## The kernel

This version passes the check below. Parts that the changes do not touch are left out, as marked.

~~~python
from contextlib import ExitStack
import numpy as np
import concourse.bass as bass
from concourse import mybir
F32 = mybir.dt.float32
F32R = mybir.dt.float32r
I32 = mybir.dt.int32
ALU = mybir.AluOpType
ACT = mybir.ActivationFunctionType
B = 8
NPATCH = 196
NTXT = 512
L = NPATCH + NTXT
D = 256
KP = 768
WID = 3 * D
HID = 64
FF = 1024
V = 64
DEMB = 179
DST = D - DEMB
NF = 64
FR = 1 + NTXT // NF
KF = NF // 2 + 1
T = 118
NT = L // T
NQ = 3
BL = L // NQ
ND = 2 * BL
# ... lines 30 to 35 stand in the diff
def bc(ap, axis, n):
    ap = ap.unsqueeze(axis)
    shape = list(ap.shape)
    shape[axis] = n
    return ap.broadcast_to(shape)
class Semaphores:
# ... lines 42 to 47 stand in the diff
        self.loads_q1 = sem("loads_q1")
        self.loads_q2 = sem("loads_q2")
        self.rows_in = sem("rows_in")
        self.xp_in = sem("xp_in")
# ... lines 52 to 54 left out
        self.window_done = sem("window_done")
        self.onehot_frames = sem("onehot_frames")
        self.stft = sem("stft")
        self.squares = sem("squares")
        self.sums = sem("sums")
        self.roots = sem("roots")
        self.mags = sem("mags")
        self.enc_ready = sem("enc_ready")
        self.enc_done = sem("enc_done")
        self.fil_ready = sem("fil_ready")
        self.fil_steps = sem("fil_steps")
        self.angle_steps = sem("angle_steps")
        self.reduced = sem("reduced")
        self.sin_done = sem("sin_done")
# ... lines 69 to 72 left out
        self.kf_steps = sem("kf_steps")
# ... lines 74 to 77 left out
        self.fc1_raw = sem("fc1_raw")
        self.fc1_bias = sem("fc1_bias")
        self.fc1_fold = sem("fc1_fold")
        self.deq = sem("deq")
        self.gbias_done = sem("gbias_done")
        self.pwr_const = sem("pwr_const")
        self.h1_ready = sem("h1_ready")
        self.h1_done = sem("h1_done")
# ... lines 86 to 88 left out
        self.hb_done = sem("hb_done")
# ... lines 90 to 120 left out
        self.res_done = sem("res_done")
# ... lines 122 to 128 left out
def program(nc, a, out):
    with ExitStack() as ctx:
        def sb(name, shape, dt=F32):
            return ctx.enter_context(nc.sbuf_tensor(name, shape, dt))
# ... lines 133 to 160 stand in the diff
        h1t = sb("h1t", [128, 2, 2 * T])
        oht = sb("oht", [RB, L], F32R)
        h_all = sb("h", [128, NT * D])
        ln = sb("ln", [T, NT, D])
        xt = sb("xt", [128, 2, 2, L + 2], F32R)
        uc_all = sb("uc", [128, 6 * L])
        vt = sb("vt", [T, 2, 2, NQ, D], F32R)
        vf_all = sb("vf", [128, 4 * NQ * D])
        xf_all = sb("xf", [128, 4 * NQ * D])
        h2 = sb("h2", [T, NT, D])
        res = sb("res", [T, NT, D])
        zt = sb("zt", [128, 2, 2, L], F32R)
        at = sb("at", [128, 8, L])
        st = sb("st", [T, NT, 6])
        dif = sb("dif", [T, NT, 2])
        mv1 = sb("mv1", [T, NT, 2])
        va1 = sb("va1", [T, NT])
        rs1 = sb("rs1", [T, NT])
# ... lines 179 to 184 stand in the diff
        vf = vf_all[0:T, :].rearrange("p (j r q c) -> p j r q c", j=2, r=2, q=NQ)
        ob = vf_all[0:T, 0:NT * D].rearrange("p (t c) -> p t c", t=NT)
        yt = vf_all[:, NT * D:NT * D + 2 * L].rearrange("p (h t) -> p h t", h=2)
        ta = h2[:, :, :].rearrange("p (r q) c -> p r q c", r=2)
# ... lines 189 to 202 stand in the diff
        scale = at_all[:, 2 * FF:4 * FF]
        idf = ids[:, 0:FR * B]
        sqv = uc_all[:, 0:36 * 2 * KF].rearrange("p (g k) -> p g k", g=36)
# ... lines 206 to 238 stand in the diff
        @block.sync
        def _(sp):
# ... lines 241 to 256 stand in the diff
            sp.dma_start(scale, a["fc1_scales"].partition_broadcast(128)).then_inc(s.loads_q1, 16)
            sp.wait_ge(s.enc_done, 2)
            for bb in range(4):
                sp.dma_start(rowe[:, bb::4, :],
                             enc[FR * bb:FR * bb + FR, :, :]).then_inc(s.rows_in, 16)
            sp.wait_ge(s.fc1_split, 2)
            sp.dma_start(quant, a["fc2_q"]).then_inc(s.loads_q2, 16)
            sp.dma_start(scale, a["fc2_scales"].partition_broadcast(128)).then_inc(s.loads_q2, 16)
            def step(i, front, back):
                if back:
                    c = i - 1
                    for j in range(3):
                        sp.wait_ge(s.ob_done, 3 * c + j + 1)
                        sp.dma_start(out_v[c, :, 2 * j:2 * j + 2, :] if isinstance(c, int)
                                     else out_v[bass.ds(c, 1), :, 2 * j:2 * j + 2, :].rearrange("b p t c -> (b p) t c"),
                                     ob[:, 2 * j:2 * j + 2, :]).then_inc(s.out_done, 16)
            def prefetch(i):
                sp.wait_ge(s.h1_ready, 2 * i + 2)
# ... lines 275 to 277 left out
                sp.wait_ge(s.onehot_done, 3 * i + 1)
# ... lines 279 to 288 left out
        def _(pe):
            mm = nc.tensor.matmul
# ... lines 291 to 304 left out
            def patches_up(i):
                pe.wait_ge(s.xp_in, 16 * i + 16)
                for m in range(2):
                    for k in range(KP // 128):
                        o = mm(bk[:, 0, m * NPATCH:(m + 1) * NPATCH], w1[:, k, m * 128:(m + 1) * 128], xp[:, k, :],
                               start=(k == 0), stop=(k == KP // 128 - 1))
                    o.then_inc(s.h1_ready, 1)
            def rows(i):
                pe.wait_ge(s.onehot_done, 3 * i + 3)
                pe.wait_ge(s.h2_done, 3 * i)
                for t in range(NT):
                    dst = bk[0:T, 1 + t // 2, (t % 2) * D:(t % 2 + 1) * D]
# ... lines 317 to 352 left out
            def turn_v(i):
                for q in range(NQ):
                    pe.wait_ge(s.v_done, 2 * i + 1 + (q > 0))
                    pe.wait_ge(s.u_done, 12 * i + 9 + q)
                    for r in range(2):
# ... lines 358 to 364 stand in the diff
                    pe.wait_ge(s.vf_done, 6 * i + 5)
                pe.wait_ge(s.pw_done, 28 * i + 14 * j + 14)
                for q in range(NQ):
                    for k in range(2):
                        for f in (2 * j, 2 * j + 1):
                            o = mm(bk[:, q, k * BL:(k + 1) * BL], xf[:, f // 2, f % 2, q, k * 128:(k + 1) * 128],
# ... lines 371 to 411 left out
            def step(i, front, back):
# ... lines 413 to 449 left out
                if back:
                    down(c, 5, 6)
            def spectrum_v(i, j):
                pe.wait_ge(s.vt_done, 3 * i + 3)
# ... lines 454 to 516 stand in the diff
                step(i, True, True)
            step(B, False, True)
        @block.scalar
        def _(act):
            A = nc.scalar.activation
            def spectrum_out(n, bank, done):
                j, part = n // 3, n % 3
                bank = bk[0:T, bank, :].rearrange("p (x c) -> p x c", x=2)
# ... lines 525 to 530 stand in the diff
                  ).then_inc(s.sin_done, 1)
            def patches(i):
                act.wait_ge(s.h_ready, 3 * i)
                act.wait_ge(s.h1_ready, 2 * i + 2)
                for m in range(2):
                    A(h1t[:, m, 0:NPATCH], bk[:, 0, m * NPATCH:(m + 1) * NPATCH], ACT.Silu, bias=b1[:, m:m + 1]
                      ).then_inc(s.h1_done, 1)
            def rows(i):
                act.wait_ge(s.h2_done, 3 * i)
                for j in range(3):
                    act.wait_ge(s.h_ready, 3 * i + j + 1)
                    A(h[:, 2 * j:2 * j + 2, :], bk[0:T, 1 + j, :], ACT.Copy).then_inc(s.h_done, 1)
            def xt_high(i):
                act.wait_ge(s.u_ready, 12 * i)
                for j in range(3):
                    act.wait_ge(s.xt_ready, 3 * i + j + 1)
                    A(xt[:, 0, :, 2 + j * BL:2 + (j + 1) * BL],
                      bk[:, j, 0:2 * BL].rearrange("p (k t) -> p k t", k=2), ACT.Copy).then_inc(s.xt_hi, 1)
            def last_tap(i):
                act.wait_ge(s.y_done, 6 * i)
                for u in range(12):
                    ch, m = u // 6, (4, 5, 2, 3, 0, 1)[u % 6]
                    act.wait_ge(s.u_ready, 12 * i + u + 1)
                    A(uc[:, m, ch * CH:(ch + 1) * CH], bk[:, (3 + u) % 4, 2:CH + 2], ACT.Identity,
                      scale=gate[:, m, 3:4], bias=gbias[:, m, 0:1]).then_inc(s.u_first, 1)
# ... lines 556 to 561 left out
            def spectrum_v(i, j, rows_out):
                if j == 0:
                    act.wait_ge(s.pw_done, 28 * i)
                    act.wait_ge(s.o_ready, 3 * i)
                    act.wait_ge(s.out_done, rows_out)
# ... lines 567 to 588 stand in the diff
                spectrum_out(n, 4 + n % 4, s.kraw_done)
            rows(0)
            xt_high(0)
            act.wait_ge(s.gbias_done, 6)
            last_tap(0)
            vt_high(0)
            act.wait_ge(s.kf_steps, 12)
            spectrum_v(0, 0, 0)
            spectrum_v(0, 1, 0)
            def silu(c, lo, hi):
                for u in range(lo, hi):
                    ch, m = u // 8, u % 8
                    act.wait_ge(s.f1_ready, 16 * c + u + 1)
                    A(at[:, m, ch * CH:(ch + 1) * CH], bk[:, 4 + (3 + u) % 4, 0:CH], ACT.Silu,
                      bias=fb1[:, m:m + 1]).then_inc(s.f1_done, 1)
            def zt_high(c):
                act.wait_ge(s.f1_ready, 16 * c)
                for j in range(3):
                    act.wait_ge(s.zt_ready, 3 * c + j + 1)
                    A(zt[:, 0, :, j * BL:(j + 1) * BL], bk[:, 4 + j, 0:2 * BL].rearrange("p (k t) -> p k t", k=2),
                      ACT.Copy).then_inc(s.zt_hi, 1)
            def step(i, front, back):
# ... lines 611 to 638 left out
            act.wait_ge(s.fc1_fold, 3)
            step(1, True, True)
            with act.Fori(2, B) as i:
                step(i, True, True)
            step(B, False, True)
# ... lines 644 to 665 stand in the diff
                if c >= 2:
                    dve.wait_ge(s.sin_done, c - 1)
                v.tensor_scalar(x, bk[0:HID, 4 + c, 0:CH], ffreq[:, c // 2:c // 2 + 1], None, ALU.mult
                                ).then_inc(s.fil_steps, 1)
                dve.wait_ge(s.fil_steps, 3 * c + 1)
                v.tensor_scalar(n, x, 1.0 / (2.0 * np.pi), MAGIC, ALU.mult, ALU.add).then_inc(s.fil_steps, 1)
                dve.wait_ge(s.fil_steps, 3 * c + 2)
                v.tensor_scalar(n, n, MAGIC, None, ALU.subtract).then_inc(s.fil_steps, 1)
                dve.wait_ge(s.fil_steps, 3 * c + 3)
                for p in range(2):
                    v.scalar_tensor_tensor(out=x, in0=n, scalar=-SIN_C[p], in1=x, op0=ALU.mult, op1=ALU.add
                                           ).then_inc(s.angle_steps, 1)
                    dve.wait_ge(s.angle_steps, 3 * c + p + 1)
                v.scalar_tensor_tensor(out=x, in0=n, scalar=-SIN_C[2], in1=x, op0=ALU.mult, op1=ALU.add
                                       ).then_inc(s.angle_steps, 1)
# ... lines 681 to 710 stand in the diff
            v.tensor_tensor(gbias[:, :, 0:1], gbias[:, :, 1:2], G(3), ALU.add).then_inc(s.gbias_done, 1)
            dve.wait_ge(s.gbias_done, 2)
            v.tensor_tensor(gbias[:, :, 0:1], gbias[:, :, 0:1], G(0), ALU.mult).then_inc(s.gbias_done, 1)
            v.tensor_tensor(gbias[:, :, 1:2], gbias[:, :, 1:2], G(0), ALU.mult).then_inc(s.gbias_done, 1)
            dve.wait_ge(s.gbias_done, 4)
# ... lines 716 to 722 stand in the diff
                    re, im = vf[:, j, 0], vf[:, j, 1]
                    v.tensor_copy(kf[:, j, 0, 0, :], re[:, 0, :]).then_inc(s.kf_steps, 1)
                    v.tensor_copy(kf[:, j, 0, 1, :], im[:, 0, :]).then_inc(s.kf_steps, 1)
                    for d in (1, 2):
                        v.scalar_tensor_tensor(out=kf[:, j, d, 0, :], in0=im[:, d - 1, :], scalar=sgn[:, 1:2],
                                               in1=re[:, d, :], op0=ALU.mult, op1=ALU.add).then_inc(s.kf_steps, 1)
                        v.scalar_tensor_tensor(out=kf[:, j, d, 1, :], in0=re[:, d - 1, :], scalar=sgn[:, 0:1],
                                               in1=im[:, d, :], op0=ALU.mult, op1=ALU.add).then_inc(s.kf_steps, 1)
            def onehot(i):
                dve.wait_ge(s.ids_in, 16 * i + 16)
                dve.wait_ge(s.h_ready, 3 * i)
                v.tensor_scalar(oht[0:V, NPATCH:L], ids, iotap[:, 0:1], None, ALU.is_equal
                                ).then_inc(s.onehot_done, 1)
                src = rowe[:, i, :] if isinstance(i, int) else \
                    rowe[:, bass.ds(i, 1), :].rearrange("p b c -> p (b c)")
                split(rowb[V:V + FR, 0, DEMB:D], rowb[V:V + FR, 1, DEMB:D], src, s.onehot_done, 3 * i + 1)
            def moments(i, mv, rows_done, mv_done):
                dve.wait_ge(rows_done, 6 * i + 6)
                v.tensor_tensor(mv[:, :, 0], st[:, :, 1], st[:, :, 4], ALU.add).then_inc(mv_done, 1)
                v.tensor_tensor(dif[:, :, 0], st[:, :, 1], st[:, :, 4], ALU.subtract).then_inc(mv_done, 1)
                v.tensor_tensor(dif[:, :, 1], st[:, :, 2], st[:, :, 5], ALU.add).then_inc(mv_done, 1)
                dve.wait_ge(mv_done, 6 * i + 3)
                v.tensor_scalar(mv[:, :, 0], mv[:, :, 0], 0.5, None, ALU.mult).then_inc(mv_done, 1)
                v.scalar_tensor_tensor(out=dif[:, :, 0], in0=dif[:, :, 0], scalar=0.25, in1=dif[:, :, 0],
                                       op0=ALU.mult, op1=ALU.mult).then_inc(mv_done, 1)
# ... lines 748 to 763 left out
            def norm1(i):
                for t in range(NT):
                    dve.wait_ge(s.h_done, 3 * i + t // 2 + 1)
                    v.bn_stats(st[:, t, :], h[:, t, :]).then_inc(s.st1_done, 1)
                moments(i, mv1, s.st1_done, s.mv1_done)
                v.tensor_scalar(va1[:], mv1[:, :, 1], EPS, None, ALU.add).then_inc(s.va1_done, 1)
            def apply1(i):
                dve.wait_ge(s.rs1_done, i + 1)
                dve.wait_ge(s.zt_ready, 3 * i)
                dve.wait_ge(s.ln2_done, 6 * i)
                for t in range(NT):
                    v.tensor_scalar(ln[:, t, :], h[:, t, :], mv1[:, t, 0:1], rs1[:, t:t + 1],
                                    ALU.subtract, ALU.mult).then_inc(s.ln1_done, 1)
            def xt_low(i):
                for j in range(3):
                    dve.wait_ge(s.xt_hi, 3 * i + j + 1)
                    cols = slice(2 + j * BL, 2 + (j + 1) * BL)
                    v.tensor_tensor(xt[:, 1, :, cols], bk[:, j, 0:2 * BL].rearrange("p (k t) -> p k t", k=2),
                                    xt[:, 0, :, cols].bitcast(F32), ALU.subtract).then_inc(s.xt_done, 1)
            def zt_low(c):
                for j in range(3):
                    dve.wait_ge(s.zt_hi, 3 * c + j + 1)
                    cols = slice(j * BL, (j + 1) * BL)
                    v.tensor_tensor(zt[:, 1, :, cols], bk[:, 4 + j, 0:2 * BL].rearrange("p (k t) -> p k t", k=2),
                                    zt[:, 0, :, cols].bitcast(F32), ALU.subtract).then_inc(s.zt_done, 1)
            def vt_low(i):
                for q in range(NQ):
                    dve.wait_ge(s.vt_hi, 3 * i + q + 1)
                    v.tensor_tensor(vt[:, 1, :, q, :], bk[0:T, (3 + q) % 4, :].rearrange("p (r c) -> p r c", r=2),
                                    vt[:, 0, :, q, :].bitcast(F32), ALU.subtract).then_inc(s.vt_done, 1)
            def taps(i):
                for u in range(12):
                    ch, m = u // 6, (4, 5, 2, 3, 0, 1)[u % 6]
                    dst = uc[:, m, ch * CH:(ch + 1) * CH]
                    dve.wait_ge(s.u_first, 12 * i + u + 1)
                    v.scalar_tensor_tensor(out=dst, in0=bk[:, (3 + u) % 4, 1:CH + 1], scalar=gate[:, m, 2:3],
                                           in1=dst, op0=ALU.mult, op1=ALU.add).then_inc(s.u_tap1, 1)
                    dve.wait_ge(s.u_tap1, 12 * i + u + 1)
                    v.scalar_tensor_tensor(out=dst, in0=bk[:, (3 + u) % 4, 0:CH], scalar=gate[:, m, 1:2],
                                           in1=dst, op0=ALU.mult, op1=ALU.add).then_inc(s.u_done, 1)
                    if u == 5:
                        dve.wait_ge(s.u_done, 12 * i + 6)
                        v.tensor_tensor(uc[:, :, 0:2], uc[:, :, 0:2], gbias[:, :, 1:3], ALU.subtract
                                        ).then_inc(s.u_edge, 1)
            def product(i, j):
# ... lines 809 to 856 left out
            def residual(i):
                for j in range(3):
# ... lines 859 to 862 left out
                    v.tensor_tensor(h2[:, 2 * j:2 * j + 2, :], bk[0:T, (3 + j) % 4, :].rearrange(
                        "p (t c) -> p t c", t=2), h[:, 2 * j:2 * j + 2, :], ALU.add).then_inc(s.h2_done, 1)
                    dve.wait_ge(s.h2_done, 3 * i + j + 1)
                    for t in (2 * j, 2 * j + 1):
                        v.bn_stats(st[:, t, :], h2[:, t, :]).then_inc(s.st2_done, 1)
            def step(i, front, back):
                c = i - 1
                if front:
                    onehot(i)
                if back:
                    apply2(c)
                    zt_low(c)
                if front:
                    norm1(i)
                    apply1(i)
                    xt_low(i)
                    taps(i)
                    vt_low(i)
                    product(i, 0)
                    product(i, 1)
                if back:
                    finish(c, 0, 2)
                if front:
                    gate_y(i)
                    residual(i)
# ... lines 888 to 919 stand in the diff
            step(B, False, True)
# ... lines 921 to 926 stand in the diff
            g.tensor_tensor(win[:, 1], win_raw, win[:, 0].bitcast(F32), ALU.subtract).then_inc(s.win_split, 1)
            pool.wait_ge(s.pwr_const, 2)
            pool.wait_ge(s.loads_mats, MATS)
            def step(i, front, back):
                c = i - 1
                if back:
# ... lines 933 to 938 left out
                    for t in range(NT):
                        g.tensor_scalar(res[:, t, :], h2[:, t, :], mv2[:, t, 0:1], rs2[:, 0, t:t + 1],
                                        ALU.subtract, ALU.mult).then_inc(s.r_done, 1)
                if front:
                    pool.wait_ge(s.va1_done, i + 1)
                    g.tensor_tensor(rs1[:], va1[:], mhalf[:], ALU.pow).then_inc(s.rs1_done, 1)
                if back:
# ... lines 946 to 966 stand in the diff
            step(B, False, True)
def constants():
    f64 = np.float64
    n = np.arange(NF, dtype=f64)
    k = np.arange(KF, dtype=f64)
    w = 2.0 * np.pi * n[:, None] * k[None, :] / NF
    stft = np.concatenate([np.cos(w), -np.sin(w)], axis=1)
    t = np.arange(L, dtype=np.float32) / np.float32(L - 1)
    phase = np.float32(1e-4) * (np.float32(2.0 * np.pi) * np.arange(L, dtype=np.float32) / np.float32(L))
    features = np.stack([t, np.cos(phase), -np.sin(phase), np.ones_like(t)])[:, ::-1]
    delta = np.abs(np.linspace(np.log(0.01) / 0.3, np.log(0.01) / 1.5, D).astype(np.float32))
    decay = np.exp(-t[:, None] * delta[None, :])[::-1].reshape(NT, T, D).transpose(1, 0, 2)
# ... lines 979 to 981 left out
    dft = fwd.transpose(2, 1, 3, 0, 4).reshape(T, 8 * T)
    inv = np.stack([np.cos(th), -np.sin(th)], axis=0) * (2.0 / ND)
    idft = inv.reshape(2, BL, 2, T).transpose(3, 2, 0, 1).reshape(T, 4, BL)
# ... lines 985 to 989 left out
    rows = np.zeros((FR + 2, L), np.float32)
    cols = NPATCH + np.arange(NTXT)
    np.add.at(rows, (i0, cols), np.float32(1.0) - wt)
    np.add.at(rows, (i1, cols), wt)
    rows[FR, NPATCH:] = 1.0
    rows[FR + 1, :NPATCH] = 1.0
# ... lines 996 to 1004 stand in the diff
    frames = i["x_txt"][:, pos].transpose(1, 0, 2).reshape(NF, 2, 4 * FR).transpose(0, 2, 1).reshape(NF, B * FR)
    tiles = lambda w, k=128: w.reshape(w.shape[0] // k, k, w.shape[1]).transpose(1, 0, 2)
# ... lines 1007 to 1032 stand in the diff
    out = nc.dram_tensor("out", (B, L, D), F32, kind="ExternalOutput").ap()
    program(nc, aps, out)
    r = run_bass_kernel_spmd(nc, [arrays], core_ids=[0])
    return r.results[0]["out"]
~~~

● ● ●

Which lines in the records above include the word "dtype"? Copy them out.

    n = np.arange(NF, dtype=f64)
    k = np.arange(KF, dtype=f64)
    t = np.arange(L, dtype=np.float32) / np.float32(L - 1)
    phase = np.float32(1e-4) * (np.float32(2.0 * np.pi) * np.arange(L, dtype=np.float32) / np.float32(L))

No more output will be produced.